Abbie Carmichael's Townhouse
7 pm Sunday May 13th 2007
Regan woke with a crick in her neck, cramped with cold. She reached out blindly to yank the blanket back over her and her fingers touched … leather?
She opened her eyes. Oh. Right. Living room. Couch.
Jack.
On cue, the body against hers stirred slightly. Regan opened her eyes, scrambling with sleepy wits to find a quip, a joke, something – anything – to defuse what she feared and hoped in equal measure to see in his face.
He was asleep.
Regan told herself she was relieved, and began to carefully disentangle herself, doing her best not to wake him. Still, she could not avoid disturbing him a little. He murmured in his sleep, and as she edged away from him he turned, gathering her close to him again.
I wonder who he is dreaming about, she amended. The question hurt, a keen little pain below her ribs that she tried to ignore, a pain she had no right to feel. She had no right to wonder which woman or women inhabited McCoy's erotic reveries, and certainly no right to resent them.

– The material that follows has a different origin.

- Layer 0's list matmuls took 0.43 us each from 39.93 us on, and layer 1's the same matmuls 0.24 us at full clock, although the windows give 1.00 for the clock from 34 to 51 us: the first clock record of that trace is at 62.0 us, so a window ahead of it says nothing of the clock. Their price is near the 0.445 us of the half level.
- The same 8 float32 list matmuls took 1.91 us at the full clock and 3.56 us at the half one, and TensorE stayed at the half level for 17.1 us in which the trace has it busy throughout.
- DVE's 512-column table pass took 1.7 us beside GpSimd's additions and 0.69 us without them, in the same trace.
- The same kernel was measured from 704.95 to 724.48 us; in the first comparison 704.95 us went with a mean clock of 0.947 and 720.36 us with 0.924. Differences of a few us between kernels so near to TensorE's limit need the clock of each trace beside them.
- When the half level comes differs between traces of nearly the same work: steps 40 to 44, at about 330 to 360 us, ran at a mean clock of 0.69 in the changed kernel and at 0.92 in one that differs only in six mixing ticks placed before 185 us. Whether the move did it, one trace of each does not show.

She covered his hand with hers, ready to gently push him away, and he sighed in his sleep, a gentle exhalation of pleasure, and said her name.
As he drew her closer still, Regan was shocked into immobility. He's dreaming of me.
She had figured she was just another McCoy conquest, tempting only by convenient proximity. Whatever her own feelings – and she had hoped to keep them from deepening – there was no point losing what they had for what would never be more than a diverting fling for McCoy. How could it be more? His history gave ample evidence that he was hardly prone to deep or long-lasting relationships.
But he dreams of me.
He could dream of any woman in the world.
But he dreams of me.
Regan took a shallow breath and put the thought aside, and the dizzying temptation to follow it into daydreams of a future when …
No.
She had a case to win.
.oOo.
A/N: Some short little chapters because that's where they broke naturally, before we get back to usual length in a while.